501 Kayıt Bulundu.
Bize Süleyman b. Harb, ona Hammad b. Zeyd, ona da Abdullah b. Sercis dedi ki: Rasulullah (sav) sabah namazını kılarken bir adam geldi, (mescidin kenarına) iki rekât namaz kıldı, sonra Hz. Peygamber'le (sav) cemaate katıldı. Rasûl-i Ekrem (sav) namazını bitirince; "Ey falanca! Sen bu iki namazdan hangisini geçerli sayıyorsun; yalnız başına kıldığın namazı mı, yoksa bizimle beraber kıldığın namazı mı?" dedi.
Açıklama: Hz. Peygamber'in mûtadı, sünnetleri evde, farzı mescidde kılmak idi. Bu itibarla farza durulduğu halde sünnet kılmaya devam eden insanın tutumunu yadırgamıştır. Buna dayanarak bazı âlimler, farz kılınırken câmide sünnet kılmayı mekruh addederler.

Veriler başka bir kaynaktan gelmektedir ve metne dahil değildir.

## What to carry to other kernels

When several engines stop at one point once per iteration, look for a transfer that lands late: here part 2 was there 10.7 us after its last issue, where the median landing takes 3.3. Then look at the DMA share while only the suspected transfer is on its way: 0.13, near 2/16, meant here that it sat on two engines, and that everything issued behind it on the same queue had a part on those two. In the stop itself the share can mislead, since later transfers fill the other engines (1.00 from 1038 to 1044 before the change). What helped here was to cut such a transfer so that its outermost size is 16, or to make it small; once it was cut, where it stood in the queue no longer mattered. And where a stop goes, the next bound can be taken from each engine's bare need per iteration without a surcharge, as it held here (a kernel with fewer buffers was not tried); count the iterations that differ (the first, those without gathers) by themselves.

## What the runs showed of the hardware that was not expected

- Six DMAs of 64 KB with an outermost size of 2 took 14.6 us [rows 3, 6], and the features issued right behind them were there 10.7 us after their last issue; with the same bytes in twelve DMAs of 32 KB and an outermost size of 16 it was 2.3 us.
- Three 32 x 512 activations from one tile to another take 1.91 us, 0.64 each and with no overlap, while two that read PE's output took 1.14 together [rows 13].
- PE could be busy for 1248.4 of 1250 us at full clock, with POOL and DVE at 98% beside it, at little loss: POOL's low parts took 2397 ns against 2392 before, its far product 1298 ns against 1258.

Bize Ahmed b. Muhammed b. Hanbel, ona Abdürrezzak, ona İbn Cüreyc, ona Nafi', ona Abdullah b. Ömer şöyle demiştir: "Bir gece, Rasulullah (sav), meşgul olduğu için (yatsı namazını) geciktirdi. O kadar ki, biz mescitte uyuduk. Sonra uyandık, tekrar uyuduk. Uyandık, tekrar uyuduk. Nihayet Rasulullah yanımıza geldi ve 'sizden başka namazı bekleyen kimse yok' buyurdu."
Açıklama: Rivayet, İbn Hacer'e göre merfudur. Ayrıca, Kirmanî'nin ifade ettiği gibi rivayet, muallak değildir; önceki hadise atfolunmakla mevsuldür (Fethü'l-bari, Darü'l-Marife, II, 137).